Judge queries bank’s stance on mortgage rate hikes

The Financial Services Ombudsman has been told by the High Court to look again at Danske Bank’s decision to hike its variable interest mortgage rates to more than 4% when ECB rates had plunged to almost zero.

The ombudsman had thrown out a complaint by a couple in north Dublin that the bank had acted wrongly in increasing interest rates on six buy-to-let investment mortgages and the couple’s family home mortgage at a time when rates had fallen to historically low levels.

Mr Justice Gerard Hogan yesterday ruled as ambiguous a clause in Danske Bank’s terms and conditions which stated that rates of interest would be altered in response to market conditions.

The judge said Kenneth and Donna Millar, of Strand Rd, Portmarnock, Dublin, have seven mortgage accounts with Danske, all of which were being serviced and none of which was in arrears.

Their complaint related to the manner in which Danske purported to increase the rate under the terms and conditions that applied to the mortgages, and the ombudsman had found the bank had acted in accordance with those conditions.

Judge Hogan said interest rates had fallen since the onset of the global financial crisis in 2008, save for a brief period in 2011 when interest rates had twice been raised by the ECB.

This decline in interest rates had been especially marked within the eurozone since the latter months of 2011 as the future of the currency had seemed in doubt.

He said the gist of the complaint by the Millars, who had represented themselves in court, was that the bank had allowed its variable interest rate to increase as rates within the eurozone had fallen dramatically.

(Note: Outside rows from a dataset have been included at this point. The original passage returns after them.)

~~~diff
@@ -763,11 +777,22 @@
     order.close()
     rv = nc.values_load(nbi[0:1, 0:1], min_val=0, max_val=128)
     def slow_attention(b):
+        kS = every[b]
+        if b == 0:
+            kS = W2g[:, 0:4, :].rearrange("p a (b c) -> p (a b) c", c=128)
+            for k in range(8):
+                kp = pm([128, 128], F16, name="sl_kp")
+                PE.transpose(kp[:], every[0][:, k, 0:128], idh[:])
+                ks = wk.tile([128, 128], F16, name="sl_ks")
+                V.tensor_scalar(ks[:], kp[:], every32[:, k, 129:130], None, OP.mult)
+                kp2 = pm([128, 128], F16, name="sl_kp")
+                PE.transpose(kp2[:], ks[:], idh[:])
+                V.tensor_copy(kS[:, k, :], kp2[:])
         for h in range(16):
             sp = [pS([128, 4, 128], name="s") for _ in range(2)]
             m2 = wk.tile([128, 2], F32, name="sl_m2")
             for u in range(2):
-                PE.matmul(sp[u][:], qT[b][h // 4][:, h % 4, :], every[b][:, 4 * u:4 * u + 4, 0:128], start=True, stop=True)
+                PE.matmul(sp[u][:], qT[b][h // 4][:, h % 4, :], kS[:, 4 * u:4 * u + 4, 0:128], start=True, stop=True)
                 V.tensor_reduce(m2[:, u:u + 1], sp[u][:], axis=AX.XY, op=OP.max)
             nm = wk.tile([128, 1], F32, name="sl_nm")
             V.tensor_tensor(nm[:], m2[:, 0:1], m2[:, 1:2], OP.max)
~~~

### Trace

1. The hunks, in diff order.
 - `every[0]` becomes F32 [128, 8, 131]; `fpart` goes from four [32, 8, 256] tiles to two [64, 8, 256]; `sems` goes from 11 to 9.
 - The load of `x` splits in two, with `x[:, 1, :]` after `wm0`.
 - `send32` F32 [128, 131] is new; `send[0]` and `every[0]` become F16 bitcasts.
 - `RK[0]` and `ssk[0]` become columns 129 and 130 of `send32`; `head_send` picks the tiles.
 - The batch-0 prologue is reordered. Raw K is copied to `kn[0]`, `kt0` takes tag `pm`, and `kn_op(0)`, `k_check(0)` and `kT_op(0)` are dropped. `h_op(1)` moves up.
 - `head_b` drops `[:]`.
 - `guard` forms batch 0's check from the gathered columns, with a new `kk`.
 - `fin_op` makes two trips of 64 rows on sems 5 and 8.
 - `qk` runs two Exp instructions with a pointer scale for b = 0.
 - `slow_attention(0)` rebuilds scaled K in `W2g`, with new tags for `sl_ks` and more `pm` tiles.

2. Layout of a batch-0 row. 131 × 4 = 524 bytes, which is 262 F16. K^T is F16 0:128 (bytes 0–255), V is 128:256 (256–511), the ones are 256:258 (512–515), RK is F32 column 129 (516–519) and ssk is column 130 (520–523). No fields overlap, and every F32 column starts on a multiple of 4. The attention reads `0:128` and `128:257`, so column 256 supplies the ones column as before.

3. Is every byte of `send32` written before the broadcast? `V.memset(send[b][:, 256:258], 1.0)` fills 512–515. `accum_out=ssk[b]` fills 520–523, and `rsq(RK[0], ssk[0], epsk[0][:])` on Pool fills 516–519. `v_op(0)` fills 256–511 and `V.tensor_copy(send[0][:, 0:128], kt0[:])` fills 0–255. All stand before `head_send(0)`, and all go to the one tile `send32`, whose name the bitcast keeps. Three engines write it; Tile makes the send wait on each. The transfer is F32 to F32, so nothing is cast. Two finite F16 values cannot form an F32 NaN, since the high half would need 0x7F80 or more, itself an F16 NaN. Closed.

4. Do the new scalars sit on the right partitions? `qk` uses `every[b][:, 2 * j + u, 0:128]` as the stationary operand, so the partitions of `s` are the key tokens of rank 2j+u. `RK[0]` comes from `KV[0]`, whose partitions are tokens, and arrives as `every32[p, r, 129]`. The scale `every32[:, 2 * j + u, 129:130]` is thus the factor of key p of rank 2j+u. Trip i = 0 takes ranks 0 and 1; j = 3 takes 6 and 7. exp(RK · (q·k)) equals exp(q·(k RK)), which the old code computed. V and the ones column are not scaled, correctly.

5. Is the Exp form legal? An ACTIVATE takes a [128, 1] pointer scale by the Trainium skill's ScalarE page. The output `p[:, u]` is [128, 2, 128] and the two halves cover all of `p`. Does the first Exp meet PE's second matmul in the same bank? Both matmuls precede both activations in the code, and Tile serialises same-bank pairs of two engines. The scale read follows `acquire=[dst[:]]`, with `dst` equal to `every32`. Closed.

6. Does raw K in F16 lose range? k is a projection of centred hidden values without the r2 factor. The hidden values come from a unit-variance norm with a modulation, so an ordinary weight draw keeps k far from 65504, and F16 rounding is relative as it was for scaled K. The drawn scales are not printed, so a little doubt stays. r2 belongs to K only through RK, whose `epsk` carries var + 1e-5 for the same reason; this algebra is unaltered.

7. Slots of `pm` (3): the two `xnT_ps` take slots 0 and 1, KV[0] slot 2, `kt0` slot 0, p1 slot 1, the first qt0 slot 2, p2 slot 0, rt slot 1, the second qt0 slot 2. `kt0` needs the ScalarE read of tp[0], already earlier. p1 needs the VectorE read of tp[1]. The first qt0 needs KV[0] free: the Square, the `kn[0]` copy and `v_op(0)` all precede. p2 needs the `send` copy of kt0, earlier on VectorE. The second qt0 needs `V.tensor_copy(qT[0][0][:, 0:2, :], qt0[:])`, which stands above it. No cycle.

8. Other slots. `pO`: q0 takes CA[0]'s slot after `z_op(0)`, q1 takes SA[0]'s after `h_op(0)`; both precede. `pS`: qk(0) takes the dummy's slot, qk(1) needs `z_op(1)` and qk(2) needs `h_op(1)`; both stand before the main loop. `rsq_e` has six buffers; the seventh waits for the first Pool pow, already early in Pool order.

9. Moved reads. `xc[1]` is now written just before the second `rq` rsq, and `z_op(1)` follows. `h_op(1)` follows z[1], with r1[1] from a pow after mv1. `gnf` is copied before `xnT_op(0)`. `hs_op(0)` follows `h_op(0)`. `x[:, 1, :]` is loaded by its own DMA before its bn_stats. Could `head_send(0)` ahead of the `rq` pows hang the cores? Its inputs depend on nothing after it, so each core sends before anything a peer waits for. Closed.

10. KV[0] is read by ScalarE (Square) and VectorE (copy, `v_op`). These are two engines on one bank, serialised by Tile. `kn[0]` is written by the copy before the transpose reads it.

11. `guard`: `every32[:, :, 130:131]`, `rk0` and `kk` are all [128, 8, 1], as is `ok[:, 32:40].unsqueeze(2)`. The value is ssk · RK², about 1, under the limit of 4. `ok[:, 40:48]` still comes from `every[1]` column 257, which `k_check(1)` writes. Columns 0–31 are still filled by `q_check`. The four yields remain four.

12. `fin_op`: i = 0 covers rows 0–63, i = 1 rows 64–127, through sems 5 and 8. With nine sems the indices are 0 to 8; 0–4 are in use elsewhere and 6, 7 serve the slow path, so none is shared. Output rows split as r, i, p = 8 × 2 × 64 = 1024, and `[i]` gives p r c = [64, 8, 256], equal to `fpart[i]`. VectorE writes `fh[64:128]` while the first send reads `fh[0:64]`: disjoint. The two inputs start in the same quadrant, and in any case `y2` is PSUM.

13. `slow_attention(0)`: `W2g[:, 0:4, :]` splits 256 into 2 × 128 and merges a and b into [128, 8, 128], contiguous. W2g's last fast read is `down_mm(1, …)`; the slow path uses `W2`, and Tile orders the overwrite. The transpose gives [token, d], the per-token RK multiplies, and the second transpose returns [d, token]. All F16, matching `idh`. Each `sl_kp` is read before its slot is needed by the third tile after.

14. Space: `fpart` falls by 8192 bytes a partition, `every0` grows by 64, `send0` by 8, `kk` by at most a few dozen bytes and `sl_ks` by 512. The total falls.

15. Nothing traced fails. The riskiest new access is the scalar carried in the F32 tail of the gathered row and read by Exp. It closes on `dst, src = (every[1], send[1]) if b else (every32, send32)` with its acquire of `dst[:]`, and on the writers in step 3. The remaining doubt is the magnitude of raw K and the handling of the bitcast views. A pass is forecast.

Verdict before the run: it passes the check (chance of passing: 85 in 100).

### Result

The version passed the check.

In November 2011, Danske had increased its rate by almost 1%, and since then, that rate had remained at just over 4%. In the meantime, the ECB rate had plunged to almost zero.

The Millars had complained about the increase, but Danske had defended its decision to raise its rate on the basis that, as it did not receive any ECB funding, the ECB’s rate cuts were irrelevant to the bank.

In December 2013, the ombudsman had rejected the couple’s complaint on the basis that the bank’s only obligation was to alter the rate in response to “market conditions” and not “in line with general market interest rates”.

Judge Hogan said the resolution of the issue before the court once again raised the fundamental question of what the true role of the ombudsman was and if the court should defer to the ombudsman on the question of contract law.

He said that it was never the intention of the Oireachtas that a complainant should be disadvantaged by electing to make a complaint to the ombudsman rather than by proceeding in the ordinary courts.

It would be inappropriate for the court to defer to the ombudsman on the issues of contract law and only interfere if the interpretation of the contract was somehow unreasonable or irrational.

He said that Mr Justice Barr in 1994 had forcefully made the point that statutory interpretation was solely a matter for the courts and no other body had authority to usurp the power of the court in performing that function.

Judge Hogan said the ombudsman erred in concluding that the words “in response to market conditions” were clear when they were not and the ombudsman’s decision could not be allowed to stand.

He set aside the decision and remitted the matter to the ombudsman for a fresh determination of the complaint “in a manner not inconsistent with this judgment”.